START SOURCE RECORDS
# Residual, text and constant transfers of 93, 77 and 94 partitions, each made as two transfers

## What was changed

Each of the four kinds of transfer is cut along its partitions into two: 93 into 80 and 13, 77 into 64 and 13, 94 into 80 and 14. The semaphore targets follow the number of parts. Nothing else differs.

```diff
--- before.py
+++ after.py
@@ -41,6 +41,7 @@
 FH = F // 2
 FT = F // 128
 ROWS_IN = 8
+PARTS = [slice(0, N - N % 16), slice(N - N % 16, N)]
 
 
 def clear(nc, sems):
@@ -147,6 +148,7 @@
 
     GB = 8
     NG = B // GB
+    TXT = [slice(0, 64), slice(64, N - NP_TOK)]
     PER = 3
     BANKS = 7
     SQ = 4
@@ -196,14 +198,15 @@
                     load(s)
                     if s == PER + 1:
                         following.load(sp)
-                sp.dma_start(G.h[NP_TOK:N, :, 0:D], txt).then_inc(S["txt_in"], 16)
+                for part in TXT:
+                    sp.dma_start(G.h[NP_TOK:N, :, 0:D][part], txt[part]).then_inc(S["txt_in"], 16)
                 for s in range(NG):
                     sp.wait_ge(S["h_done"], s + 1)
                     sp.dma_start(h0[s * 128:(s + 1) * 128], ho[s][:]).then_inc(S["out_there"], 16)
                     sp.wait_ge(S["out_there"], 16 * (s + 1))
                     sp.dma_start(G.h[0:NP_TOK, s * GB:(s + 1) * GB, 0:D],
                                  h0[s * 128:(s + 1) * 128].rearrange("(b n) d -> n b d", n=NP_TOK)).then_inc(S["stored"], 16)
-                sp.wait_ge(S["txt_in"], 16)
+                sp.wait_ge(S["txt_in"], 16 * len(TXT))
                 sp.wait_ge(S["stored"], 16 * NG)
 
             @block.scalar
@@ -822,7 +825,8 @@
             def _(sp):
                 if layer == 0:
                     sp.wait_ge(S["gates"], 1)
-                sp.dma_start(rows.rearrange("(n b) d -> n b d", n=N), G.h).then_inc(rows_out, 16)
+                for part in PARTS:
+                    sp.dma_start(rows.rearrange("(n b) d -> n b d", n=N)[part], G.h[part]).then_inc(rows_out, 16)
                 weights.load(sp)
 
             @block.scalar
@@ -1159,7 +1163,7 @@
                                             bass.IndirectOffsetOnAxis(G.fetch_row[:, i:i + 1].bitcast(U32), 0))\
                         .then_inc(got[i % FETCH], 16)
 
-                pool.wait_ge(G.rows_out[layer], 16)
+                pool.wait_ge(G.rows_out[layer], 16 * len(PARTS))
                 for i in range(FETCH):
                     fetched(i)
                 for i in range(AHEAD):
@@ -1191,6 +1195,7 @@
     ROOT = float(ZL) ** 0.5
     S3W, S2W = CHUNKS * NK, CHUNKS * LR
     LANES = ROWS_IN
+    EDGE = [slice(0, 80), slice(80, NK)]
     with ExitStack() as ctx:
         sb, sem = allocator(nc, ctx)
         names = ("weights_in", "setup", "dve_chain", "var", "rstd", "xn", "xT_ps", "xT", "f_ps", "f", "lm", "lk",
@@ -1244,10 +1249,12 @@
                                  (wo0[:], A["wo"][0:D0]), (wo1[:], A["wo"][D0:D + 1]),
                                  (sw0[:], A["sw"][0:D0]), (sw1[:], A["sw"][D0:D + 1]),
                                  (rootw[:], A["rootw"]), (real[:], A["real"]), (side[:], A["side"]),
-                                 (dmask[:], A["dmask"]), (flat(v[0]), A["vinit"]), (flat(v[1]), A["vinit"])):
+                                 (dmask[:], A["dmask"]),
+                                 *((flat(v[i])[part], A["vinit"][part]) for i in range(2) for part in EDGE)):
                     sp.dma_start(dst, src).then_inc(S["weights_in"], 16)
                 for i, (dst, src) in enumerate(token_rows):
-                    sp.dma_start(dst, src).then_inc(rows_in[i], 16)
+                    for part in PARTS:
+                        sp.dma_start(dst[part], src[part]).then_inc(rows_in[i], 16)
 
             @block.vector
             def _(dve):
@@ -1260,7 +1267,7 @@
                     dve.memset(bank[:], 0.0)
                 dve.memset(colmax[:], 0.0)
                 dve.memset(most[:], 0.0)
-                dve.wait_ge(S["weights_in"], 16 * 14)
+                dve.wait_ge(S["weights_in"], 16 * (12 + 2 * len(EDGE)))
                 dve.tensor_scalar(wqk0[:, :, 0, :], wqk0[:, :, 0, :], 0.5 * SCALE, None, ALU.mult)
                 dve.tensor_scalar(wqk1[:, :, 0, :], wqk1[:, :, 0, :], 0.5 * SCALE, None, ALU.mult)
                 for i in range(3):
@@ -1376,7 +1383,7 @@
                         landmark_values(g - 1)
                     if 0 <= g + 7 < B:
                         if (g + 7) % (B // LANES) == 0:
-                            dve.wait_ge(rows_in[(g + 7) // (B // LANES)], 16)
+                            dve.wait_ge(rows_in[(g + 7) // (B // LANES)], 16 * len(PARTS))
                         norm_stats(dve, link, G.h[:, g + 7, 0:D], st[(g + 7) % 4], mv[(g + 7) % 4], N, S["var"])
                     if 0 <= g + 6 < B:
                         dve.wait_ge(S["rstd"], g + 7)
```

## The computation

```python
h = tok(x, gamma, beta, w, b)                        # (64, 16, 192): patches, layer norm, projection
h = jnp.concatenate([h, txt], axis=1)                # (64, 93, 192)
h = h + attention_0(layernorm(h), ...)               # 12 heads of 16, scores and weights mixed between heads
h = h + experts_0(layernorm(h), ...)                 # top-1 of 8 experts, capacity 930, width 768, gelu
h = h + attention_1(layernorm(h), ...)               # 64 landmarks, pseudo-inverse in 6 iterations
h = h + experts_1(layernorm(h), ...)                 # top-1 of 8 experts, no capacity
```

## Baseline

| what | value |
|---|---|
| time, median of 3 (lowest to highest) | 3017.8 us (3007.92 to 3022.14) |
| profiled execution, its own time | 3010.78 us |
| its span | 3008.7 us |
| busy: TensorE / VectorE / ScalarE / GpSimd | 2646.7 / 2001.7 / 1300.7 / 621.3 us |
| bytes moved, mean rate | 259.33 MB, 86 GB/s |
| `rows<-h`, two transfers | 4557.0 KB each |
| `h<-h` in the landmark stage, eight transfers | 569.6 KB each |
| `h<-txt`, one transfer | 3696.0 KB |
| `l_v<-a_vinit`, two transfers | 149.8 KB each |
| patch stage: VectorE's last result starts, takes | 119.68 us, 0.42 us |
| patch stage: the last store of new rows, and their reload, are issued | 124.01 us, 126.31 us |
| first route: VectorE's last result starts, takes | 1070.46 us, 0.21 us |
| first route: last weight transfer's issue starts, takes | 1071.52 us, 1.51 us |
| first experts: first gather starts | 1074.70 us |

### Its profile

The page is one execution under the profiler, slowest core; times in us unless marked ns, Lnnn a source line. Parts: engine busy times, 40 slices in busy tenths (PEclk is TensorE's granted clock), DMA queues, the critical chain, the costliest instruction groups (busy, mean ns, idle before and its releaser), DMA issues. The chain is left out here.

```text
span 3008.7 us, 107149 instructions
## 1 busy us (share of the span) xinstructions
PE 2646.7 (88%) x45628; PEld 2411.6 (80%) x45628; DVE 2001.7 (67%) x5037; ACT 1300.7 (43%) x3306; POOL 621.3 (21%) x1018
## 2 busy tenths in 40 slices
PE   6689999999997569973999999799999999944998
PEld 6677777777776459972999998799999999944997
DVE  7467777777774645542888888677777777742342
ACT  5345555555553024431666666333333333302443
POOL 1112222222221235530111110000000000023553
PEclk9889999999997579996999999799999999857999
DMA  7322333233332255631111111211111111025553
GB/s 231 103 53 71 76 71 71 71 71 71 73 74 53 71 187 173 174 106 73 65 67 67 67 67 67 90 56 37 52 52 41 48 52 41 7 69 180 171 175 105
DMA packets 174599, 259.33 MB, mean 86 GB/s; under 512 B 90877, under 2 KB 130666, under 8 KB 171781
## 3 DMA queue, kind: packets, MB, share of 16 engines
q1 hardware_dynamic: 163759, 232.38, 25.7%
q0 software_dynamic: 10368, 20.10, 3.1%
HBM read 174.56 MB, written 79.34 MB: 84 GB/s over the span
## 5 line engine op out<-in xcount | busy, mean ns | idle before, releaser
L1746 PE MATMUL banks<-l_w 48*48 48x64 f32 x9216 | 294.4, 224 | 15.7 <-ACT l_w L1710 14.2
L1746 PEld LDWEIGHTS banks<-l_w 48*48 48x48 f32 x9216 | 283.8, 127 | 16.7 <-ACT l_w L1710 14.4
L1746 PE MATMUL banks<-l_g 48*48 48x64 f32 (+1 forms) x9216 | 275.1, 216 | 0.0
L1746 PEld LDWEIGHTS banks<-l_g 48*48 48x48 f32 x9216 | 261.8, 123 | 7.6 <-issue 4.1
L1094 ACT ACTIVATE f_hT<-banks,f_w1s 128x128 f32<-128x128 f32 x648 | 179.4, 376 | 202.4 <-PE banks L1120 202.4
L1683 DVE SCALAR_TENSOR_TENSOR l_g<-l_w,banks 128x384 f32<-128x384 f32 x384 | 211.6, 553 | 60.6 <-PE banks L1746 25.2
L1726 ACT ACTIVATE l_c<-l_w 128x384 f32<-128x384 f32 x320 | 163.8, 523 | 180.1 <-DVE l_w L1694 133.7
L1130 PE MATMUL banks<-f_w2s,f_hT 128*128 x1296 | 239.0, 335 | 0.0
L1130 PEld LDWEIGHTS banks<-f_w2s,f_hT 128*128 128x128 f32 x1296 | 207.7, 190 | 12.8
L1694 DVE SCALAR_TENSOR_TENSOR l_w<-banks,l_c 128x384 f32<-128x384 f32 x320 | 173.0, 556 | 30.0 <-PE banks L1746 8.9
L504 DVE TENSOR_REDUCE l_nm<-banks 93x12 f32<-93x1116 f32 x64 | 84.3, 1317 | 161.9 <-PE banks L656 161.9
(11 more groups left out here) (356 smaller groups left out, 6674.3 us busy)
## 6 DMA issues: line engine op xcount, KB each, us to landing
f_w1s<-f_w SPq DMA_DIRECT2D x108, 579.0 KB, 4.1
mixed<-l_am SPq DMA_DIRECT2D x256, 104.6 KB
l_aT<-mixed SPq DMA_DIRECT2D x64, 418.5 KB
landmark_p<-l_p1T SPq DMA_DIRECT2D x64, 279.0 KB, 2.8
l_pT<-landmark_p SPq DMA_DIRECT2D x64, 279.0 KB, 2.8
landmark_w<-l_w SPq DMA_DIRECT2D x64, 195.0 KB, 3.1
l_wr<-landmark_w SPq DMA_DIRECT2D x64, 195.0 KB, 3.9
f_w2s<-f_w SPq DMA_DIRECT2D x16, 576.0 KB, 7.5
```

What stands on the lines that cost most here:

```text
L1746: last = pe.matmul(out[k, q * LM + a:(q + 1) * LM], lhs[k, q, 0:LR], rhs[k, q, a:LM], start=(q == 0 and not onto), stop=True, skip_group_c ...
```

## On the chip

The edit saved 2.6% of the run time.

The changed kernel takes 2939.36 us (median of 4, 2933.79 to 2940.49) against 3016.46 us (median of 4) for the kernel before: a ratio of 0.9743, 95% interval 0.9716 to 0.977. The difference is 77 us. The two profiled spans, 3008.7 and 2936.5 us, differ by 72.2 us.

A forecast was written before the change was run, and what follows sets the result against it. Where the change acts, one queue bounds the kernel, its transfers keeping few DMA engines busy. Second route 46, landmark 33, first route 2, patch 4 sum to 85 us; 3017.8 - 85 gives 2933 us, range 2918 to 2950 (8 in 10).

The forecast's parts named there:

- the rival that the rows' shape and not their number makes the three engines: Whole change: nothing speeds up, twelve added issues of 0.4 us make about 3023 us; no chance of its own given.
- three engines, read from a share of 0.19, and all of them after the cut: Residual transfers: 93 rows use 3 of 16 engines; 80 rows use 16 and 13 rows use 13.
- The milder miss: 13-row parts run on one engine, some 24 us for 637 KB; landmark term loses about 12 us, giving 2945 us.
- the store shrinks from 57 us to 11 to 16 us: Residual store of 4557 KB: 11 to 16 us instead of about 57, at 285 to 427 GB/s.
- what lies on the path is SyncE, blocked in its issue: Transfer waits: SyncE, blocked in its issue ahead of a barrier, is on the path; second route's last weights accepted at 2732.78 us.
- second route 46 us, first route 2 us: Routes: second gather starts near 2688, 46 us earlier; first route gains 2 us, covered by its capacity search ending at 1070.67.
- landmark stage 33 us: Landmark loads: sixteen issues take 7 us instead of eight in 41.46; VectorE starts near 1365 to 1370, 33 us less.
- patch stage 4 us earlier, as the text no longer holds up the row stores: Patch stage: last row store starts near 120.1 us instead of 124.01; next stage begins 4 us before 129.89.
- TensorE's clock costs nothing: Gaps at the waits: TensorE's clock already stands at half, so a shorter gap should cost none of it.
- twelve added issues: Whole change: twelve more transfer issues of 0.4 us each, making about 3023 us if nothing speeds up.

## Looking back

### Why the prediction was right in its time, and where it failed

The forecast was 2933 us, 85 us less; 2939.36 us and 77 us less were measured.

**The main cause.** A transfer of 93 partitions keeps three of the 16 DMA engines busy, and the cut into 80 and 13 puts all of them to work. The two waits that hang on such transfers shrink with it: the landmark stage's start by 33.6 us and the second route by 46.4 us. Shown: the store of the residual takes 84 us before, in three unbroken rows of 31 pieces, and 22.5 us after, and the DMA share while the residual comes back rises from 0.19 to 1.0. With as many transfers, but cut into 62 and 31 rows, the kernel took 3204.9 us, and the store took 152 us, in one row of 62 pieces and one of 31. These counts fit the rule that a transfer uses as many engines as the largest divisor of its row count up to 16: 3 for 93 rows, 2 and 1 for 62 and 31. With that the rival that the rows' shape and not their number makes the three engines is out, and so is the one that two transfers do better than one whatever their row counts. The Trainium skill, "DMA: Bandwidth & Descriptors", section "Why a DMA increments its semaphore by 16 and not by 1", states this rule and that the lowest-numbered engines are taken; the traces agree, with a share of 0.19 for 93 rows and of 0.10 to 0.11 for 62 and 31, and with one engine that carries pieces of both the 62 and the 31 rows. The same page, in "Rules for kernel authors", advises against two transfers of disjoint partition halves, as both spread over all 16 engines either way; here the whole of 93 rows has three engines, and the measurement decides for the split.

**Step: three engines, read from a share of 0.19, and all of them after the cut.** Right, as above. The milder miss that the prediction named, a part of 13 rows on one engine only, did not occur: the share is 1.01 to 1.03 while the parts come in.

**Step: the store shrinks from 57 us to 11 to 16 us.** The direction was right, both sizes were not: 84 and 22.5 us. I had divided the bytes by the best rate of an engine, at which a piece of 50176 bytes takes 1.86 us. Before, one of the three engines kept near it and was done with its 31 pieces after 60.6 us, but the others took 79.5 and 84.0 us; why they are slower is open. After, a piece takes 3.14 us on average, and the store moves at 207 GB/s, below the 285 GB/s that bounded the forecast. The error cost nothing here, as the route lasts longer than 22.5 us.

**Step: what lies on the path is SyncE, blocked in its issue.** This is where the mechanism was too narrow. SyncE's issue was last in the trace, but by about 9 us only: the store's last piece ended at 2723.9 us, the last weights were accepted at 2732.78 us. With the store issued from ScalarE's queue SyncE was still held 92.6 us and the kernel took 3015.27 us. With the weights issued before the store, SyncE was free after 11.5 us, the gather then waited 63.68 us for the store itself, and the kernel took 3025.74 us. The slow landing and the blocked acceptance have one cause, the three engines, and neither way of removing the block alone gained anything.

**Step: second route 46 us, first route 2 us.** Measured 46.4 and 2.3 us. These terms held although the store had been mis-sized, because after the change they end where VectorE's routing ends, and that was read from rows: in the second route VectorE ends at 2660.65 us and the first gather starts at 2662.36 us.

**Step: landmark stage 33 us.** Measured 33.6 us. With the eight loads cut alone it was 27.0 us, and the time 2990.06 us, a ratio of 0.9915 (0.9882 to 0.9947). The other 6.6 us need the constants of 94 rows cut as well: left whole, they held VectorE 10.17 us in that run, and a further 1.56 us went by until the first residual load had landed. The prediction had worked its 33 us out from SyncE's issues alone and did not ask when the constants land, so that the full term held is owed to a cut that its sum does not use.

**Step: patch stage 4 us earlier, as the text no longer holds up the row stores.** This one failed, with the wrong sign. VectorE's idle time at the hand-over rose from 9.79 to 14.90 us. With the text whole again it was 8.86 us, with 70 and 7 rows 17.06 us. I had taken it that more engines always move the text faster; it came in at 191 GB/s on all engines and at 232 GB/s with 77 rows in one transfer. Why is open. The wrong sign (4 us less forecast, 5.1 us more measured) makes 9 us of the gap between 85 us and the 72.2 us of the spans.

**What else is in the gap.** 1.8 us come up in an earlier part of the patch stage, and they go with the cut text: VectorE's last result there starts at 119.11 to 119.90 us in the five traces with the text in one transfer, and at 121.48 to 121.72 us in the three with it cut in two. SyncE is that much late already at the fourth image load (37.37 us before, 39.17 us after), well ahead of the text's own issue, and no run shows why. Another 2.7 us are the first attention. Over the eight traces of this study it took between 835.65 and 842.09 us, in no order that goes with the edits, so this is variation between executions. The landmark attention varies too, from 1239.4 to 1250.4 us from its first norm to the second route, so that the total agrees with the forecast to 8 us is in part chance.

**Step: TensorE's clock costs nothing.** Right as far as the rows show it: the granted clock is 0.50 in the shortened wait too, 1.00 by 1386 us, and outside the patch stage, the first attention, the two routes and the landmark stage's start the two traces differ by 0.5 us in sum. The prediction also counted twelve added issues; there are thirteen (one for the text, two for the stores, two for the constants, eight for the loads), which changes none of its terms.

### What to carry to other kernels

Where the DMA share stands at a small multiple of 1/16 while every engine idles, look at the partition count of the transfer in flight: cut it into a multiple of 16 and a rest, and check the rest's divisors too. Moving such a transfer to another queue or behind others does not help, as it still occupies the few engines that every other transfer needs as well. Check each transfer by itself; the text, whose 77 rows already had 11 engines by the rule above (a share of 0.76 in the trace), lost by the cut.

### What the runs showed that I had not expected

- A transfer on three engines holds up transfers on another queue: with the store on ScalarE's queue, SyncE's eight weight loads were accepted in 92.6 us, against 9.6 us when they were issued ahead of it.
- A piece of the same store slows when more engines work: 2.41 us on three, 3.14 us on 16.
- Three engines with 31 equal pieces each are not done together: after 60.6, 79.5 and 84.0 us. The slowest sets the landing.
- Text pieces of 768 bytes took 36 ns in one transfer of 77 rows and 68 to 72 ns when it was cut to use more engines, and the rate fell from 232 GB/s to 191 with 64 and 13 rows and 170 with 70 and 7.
END SOURCE RECORDS
### EXERCISE DETAILS
Lines containing "xcount" in the listing: how many are there? Answer with the number only.

### RESULT
2